Microsoft and Meta Platforms: Why 2026 Could Bring Stock Splits to These Tech Giants

Key Points

  • The Magnificent Seven stocks have largely completed their stock splits; only two remain
  • Microsoft and Meta Platforms haven’t split shares in years, setting up potential announcements
  • Both companies’ AI strategies and financial fundamentals make them worth watching regardless of splits

The Magnificent Seven and Their Split History

Among the world’s largest companies by market capitalization—Nvidia, Alphabet, Apple, Microsoft, Amazon, Meta Platforms, and Tesla—most have undergone stock splits since 2020. Nvidia, Alphabet, Apple, Amazon, and Tesla have all executed splits to make shares more accessible.

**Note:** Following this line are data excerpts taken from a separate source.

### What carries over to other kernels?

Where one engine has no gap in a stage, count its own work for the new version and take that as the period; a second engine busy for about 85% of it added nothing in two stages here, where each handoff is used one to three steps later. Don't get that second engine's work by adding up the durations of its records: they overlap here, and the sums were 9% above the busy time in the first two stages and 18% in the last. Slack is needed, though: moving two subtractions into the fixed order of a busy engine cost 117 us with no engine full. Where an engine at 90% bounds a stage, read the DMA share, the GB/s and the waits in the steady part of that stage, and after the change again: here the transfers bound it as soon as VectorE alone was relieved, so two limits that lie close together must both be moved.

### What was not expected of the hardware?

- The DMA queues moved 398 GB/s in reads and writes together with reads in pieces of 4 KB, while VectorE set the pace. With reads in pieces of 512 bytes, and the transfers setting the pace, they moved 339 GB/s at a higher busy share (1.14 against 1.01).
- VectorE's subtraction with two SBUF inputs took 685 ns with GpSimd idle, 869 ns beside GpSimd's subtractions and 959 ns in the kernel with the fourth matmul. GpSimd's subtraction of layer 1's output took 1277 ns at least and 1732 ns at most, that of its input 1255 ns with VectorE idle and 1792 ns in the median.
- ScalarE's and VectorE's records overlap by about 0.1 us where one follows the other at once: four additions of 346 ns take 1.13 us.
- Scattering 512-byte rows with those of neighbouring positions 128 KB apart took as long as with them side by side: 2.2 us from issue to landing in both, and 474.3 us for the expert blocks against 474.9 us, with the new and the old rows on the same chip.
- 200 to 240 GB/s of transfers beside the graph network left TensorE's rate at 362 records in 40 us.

This leaves two significant outliers: Microsoft and Meta Platforms, neither of which has split shares recently. Microsoft’s most recent split occurred back in 2003, breaking its historical pattern of splitting every few years. Meanwhile, Meta Platforms has never executed a split since going public in 2012, despite becoming the priciest stock in the group at roughly $650 per share.

With Microsoft trading near the $500 level and Meta trading at historically expensive valuations, market observers are speculating whether 2026 could finally bring splits from these two tech heavyweights. Such announcements would likely generate investor enthusiasm, though the companies’ underlying business fundamentals offer far stronger reasons to monitor them.

Two Different Approaches to the AI Revolution

The real story behind both stocks lies not in potential splits, but in how each is positioning itself within the artificial intelligence landscape—where their strategies diverge significantly.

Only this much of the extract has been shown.